[Dataset excerpts]
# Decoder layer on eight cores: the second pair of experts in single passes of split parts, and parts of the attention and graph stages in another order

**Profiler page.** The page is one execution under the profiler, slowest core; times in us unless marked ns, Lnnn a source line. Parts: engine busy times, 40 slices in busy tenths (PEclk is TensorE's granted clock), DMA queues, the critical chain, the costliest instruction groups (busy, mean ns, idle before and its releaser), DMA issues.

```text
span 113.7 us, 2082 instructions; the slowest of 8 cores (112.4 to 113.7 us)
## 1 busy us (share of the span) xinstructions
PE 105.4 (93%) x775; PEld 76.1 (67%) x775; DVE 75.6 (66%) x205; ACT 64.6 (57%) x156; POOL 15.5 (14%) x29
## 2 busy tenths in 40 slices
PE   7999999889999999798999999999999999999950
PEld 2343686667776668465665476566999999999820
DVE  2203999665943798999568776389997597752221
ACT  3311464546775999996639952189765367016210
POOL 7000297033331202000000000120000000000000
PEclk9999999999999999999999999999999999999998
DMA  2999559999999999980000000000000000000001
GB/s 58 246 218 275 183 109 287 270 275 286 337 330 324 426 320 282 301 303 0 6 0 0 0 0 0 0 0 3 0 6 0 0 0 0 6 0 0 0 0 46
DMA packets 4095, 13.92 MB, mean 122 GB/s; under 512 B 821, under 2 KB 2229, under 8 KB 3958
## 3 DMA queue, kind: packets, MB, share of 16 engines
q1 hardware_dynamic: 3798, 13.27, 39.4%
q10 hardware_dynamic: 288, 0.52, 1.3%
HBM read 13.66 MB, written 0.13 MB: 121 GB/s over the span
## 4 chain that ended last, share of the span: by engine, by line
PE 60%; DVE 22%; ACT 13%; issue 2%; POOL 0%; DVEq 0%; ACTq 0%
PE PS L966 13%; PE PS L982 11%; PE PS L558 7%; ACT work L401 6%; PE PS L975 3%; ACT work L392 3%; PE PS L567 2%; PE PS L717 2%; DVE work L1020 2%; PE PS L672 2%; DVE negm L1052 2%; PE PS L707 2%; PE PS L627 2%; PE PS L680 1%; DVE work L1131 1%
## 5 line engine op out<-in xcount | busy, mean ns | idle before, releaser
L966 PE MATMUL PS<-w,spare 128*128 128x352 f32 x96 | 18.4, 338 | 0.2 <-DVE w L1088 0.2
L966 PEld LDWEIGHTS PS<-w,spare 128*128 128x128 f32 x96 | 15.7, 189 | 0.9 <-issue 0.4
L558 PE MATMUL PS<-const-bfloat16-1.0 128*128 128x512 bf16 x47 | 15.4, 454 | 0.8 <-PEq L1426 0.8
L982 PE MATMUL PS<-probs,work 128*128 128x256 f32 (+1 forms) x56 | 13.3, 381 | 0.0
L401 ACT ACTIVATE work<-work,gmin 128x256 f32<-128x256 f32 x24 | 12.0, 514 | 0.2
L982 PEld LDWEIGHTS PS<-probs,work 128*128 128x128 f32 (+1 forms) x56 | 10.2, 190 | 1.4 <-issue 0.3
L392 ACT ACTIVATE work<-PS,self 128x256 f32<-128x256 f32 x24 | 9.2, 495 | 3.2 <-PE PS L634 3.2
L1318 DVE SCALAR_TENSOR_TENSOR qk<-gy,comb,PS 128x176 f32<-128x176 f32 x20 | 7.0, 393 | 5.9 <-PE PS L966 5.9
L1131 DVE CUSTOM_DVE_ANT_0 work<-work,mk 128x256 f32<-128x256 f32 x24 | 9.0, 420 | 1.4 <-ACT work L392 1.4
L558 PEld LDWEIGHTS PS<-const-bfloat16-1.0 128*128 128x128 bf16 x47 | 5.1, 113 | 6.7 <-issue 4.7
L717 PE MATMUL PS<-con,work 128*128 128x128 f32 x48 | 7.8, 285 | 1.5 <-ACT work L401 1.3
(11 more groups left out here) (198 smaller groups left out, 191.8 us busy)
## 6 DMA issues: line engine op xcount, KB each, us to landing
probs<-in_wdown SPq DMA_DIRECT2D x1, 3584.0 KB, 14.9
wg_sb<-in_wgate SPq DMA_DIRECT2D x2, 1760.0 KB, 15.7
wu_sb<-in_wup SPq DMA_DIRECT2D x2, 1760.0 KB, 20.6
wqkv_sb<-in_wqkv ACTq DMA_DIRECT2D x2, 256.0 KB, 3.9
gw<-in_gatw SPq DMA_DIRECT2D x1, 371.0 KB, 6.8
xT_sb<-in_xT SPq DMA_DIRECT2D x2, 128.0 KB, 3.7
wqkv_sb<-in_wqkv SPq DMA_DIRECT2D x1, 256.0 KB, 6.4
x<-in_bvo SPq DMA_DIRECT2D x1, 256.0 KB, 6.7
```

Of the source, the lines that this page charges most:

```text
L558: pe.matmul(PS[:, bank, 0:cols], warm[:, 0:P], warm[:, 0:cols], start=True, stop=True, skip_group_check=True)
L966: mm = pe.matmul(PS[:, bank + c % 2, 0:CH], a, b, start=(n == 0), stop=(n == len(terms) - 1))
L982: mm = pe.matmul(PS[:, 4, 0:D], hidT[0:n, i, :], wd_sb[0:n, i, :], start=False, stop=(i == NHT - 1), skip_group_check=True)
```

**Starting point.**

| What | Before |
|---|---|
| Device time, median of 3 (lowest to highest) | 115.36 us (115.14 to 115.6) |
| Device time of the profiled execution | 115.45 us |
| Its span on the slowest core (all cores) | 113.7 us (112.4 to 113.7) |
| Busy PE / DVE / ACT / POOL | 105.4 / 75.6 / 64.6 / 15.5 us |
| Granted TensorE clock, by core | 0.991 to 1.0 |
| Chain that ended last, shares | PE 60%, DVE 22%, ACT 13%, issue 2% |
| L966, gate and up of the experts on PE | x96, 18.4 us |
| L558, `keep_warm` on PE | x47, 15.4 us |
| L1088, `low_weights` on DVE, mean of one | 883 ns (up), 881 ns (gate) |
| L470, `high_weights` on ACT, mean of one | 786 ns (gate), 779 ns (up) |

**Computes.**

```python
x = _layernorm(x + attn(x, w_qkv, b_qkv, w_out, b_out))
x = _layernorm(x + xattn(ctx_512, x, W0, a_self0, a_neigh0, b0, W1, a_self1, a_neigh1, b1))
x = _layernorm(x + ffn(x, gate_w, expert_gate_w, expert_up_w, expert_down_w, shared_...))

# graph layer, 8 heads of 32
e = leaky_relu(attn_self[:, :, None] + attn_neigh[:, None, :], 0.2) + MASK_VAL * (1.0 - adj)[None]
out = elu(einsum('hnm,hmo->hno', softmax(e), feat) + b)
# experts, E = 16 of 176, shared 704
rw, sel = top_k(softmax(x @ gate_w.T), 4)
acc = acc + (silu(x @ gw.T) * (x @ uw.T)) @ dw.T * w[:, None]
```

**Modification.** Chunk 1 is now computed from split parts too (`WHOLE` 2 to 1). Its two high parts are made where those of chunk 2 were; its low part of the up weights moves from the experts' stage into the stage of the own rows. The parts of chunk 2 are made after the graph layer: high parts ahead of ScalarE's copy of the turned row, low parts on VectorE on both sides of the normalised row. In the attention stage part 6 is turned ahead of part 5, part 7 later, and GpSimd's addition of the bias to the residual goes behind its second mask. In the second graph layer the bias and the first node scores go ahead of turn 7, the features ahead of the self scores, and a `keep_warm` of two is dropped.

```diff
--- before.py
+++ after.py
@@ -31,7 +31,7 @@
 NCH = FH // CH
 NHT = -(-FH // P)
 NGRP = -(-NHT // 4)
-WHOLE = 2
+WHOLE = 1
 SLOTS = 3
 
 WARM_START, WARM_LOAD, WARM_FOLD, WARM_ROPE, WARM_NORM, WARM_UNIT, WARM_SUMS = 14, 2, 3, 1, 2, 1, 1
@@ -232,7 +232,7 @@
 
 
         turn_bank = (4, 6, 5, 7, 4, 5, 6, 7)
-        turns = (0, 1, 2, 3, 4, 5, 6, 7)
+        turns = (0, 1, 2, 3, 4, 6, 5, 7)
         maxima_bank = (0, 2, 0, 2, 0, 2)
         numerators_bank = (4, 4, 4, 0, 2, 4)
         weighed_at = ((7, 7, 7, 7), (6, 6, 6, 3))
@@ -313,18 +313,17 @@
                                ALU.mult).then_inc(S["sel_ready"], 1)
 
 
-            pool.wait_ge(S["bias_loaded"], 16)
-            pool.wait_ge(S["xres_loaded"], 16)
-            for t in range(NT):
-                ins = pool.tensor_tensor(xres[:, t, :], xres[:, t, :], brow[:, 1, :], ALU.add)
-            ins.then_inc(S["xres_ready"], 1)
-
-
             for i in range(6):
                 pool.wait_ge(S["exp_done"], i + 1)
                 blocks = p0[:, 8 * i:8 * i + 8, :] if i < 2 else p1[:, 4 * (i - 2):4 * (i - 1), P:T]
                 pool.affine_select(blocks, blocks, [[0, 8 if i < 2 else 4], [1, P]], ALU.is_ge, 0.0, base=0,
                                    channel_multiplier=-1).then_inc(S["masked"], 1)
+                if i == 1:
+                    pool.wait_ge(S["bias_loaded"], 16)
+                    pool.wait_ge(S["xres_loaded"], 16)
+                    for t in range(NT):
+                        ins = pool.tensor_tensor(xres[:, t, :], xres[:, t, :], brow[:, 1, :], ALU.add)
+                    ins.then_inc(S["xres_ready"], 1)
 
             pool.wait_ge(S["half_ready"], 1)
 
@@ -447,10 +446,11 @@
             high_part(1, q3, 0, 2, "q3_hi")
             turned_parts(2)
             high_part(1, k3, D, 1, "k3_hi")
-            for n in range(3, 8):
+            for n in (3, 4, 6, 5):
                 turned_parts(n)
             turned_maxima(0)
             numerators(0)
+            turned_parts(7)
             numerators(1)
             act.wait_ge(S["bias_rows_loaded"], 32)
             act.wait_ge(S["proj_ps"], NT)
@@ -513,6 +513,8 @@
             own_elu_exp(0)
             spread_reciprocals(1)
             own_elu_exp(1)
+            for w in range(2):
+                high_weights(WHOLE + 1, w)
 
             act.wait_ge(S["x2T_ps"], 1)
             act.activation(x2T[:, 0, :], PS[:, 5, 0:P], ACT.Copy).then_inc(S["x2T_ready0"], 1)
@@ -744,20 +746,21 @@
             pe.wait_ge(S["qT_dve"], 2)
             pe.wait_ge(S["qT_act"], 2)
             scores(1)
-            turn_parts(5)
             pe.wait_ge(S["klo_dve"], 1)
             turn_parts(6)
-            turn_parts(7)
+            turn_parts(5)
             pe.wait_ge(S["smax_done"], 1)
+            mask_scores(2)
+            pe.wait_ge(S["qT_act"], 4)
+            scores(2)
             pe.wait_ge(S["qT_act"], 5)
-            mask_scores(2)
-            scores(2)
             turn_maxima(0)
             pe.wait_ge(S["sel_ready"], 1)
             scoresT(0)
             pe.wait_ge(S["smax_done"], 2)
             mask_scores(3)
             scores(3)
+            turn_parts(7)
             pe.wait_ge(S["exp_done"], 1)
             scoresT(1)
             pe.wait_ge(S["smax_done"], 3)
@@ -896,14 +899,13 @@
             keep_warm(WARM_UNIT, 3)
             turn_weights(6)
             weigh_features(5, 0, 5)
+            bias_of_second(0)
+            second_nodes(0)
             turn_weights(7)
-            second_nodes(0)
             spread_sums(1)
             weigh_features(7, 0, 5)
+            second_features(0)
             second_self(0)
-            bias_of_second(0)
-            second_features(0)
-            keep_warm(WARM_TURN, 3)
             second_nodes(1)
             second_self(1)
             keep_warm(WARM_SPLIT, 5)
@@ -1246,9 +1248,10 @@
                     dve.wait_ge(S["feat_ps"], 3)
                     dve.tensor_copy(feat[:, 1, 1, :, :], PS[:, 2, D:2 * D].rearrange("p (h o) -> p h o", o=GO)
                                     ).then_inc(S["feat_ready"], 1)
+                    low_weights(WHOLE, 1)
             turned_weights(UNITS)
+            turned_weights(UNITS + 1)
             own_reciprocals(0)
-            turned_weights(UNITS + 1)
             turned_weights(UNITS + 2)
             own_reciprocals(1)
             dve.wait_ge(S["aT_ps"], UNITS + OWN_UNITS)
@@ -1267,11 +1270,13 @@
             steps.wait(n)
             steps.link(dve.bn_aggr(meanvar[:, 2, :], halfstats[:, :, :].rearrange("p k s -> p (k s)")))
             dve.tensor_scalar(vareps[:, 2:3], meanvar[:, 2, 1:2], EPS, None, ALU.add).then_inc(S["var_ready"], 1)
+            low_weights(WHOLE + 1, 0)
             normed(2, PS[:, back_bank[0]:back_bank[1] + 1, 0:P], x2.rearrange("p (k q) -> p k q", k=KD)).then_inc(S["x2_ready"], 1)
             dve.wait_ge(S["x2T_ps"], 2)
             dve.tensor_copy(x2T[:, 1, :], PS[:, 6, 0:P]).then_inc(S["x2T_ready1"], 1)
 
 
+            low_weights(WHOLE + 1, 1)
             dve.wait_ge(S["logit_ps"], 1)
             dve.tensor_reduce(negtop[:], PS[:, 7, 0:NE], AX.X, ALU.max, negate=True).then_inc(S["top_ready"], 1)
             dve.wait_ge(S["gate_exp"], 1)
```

■ **What to work on**: Say how many lines of the entries above include the word "that", giving the number alone.

■ **Result of the exercise**: 3